### What to work on
This task calls for copying each line below that contains "runs".

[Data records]
──────────

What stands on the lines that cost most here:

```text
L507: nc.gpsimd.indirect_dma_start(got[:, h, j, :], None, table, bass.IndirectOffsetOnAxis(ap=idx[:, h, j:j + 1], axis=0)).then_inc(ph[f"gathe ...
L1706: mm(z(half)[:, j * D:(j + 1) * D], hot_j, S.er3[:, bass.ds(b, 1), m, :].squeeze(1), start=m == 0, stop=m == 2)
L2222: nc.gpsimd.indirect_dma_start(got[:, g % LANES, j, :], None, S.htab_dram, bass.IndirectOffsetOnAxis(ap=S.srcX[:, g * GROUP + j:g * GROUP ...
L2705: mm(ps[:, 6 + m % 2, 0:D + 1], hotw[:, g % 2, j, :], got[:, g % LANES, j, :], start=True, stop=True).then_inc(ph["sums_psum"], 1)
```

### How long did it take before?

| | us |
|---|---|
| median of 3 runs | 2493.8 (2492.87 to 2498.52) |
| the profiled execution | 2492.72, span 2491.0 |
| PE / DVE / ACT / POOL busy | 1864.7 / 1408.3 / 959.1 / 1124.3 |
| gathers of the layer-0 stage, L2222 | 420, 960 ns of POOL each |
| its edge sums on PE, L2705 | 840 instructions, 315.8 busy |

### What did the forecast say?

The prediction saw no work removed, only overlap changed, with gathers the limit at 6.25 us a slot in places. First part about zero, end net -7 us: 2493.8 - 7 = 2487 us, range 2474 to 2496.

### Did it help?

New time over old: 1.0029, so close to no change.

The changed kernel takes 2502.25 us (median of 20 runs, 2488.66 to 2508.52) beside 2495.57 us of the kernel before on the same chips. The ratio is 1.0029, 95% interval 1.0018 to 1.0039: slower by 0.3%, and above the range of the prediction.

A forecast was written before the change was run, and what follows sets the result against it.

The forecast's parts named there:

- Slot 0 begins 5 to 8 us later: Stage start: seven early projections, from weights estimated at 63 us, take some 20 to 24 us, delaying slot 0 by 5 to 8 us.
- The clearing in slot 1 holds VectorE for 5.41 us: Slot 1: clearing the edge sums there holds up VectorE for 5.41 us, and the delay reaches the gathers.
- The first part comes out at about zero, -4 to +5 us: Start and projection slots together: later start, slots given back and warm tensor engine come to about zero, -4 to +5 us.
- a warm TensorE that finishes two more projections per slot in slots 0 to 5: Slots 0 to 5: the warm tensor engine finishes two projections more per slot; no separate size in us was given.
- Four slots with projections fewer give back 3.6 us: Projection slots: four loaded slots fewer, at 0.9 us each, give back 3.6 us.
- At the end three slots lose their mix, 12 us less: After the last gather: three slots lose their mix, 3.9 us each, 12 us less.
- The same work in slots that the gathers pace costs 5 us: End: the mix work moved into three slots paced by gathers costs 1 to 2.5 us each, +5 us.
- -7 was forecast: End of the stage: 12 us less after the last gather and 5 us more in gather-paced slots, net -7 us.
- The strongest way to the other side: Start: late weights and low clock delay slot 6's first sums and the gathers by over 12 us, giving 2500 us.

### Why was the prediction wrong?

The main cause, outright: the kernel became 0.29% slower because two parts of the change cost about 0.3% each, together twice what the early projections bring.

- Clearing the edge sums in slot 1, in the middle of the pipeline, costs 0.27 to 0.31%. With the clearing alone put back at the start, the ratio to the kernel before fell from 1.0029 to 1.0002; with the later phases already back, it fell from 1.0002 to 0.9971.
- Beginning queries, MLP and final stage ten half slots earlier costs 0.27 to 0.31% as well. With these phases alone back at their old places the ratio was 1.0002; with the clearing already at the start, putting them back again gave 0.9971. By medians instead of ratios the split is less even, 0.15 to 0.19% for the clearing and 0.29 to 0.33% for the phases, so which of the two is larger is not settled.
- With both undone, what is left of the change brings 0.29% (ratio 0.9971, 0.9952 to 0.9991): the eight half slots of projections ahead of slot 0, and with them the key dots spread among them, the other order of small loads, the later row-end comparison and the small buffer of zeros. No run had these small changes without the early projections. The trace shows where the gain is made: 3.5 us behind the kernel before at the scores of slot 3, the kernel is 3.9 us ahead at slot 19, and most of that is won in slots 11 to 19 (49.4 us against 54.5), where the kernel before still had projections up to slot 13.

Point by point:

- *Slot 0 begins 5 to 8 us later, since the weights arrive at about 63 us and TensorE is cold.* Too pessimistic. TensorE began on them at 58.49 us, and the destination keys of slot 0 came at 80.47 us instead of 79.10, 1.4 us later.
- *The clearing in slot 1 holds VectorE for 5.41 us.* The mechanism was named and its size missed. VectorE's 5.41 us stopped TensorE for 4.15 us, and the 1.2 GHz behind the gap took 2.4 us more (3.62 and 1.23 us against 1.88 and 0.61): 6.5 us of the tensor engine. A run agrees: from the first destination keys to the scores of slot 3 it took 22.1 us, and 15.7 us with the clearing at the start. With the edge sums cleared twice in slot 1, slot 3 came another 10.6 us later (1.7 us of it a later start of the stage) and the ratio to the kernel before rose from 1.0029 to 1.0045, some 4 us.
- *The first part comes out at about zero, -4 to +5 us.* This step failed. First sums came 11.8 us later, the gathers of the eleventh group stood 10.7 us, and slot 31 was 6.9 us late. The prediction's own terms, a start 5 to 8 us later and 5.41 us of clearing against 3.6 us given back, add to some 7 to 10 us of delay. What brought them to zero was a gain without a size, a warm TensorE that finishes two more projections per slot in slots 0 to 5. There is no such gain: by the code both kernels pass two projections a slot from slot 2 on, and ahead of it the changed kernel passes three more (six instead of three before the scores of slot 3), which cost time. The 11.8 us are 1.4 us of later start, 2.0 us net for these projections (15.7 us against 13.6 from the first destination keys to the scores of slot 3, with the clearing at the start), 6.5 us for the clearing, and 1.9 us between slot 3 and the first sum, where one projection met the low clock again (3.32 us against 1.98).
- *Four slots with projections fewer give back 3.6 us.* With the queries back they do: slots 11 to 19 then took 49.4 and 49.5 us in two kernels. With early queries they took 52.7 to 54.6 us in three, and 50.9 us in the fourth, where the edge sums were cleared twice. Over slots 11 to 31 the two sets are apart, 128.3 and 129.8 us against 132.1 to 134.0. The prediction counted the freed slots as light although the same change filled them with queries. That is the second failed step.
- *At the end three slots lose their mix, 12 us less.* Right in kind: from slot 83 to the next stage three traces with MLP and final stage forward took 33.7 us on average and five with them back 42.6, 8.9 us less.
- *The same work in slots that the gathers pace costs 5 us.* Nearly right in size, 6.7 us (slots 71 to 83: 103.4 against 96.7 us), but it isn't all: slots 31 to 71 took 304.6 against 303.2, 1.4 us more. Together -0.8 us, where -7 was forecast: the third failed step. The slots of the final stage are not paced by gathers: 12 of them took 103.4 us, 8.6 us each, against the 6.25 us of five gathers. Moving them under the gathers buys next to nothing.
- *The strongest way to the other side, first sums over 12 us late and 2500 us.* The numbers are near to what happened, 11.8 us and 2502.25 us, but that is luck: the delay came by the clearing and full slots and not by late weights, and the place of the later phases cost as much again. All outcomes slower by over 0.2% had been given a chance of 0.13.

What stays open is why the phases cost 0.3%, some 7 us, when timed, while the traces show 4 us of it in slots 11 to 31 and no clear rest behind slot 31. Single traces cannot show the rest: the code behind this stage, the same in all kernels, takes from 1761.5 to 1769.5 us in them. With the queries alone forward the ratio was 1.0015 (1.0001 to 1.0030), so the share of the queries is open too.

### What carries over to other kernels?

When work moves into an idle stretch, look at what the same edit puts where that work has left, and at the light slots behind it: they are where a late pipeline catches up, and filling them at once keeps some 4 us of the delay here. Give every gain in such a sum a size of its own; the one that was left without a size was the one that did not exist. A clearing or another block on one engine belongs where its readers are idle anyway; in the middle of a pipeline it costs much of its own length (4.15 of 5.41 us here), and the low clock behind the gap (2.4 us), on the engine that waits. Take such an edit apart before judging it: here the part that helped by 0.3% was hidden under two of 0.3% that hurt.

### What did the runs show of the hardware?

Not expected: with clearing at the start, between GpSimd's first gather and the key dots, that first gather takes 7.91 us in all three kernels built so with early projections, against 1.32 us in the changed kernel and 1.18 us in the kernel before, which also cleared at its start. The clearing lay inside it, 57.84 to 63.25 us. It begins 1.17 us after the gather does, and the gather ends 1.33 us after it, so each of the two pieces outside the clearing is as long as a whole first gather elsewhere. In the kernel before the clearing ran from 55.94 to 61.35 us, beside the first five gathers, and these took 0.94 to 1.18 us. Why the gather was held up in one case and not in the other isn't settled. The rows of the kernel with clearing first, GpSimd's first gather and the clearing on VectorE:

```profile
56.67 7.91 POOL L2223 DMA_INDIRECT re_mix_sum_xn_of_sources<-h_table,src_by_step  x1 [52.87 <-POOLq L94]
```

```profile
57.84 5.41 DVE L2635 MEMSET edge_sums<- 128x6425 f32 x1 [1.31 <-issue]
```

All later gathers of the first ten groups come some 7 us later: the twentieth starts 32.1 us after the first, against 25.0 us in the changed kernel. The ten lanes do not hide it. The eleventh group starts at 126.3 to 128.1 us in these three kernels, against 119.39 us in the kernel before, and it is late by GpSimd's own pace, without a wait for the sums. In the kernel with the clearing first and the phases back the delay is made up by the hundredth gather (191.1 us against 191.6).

──────────

### Output for this exercise
| median of 3 runs | 2493.8 (2492.87 to 2498.52) |
The changed kernel takes 2502.25 us (median of 20 runs, 2488.66 to 2508.52) beside 2495.57 us of the kernel before on the same chips. The ratio is 1.0029, 95% interval 1.0018 to 1.0039: slower by 0.3%, and above the range of the prediction.
### What did the runs show of the hardware?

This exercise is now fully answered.